Einheitssteuer – für alle?!

Die Biden-Administration fiel bisher vor allem durch finanzielle Stützen für Wirtschaft und Bürger nach dem Gießkannenprinzip auf. Nun macht man sich im Weißen Haus Gedanken darüber, wie das Ganze langfristig finanziert werden soll. Die Antwort lautet wenig überraschend: höhere Steuern.

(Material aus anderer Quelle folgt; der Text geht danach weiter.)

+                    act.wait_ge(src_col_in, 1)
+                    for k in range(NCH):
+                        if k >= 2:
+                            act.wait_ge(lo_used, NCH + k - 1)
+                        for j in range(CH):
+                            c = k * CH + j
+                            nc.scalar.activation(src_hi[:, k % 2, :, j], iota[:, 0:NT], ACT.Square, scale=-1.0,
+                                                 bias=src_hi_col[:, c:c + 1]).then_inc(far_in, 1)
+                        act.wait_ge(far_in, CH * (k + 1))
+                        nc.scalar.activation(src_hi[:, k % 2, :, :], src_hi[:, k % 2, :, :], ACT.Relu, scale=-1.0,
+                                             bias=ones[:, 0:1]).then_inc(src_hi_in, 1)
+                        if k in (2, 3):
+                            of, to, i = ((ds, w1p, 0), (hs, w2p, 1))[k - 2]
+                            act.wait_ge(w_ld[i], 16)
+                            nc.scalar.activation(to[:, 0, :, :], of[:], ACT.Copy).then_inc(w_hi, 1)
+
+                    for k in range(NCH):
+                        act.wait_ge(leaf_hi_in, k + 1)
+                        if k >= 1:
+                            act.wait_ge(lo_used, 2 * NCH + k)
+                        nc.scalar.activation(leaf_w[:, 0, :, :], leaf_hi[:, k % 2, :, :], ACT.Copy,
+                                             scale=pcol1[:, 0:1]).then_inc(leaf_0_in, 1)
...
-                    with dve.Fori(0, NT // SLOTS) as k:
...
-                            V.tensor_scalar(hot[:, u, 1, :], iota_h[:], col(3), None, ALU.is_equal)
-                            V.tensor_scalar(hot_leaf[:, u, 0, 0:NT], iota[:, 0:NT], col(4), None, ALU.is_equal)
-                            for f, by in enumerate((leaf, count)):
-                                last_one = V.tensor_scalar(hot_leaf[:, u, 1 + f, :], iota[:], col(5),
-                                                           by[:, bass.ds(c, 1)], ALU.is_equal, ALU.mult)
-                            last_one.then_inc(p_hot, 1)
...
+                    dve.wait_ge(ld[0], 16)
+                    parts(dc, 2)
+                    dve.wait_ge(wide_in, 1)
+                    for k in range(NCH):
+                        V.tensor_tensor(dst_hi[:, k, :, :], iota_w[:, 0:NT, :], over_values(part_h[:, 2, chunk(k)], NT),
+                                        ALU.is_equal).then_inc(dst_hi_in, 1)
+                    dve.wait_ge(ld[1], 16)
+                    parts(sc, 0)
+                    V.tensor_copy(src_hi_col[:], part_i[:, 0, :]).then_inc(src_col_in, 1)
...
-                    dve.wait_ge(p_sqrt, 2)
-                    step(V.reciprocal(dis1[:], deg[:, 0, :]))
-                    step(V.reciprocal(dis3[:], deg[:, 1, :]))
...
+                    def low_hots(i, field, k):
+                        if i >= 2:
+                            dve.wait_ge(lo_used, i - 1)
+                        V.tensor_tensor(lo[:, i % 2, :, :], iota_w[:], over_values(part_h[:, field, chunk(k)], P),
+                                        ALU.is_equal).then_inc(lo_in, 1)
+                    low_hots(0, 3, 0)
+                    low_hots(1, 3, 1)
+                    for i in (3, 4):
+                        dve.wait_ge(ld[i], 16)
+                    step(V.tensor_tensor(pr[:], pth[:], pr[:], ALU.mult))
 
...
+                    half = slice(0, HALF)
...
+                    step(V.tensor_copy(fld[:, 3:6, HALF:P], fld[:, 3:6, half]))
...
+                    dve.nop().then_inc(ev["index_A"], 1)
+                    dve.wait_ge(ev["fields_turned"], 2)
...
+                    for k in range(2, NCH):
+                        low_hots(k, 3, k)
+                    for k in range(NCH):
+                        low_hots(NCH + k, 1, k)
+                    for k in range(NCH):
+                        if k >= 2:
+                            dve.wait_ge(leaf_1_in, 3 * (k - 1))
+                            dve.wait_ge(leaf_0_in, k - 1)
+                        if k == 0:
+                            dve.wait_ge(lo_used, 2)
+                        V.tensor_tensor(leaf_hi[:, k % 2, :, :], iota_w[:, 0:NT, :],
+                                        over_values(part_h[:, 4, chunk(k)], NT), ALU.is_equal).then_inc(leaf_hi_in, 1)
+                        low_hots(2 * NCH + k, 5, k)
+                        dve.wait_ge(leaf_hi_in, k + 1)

Aber da gibt es natürlich ein Problem. In einer globalisierten Welt sind Unternehmen relativ flexibel, bei zu hohen Steuern wird der Firmensitz in ein attraktiveres Steuergebiet verlegt. Die Lösung liegt nun in einem globalen Mindeststeuersatz für Unternehmen. In Brüssel besteht diese Forderung schon lange. Nicht wenigen EU-Partnern ist das EU-Mitglied und Steuerparadies Irland ein Dorn im Auge. Viele internationale Konzerne schlugen dort ihre Europa-Hauptquartiere auf, so dass anderen EU-Ländern die entsprechenden Steuern entgingen. Müssen Anleger nun fallende Kurse fürchten, weil weltweit florierende Unternehmen mit einer hohen Gewinnbesteuerung kräftig zur Kasse gebeten werden?

Mit spitzem Bleistift

Vermutlich eher nicht. Auch wenn vielerorts schon der Eindruck erweckt wird, dass das Projekt binnen weniger Monate umgesetzt werden könnte, so sei an die Idee der Börsentransaktionssteuer erinnert: Als globales Projekt während der Finanzkrise gestartet, letztlich nur von der EU ab 2012 mit Nachdruck weiterverfolgt und schließlich von 11 EU-Staaten beschlossen, wurde sie Stand heute nur von zwei Staaten (Frankreich und Italien) wirklich eingeführt. Zudem sollte nicht in Vergessenheit geraten: Steuern sind Teil der unternehmerischen Kalkulation. Steigen Steuersätze für Unternehmen, werden diese an die Kunden weitergegeben, so dies die Wettbewerbssituation zulässt. Sollte es also tatsächlich zu einer globalen Mindeststeuer für Unternehmen kommen, wird diese von den Kunden bezahlt und damit nebenbei für steigende Umsätze und damit möglicherweise höhere Kurse sorgen.

Konzentrierte Rendite

Insofern wird Richard Dobetsberger ( Ritschy ) mit seinem wikifolio FuTecUS relativ gelassen die Zukunft erwarten – zumal er sie ohnehin fest im Blick hat. Schließlich liegt sein Investmentfokus auf Unternehmen, die Zukunftstechnologien entwickeln und vorantreiben. Naturgemäß hat das Portfolio damit einen US-Schwerpunkt, nur die sich operativ in Miami, aber mit Domizil in Liberia befindliche Kreuzfahrtgesellschaft Royal Caribbean International, schert hier aus. Werte wie Palantir Technologies , Lockheed Martin , Microsoft und ExxonMobile sind seine aktuellen Schwergewichte. Dobetsberger konzentriert sich bei seiner Suche nach zukunftsträchtigen Unternehmen damit auf die USA, lässt sich aber nicht auf bestimmte Sektoren beschränken. Eine unglaubliche durchschn. Jahresrendite von +32,5 % seit dem 31.07.2012 bestätigt ihn darin eindrücklich.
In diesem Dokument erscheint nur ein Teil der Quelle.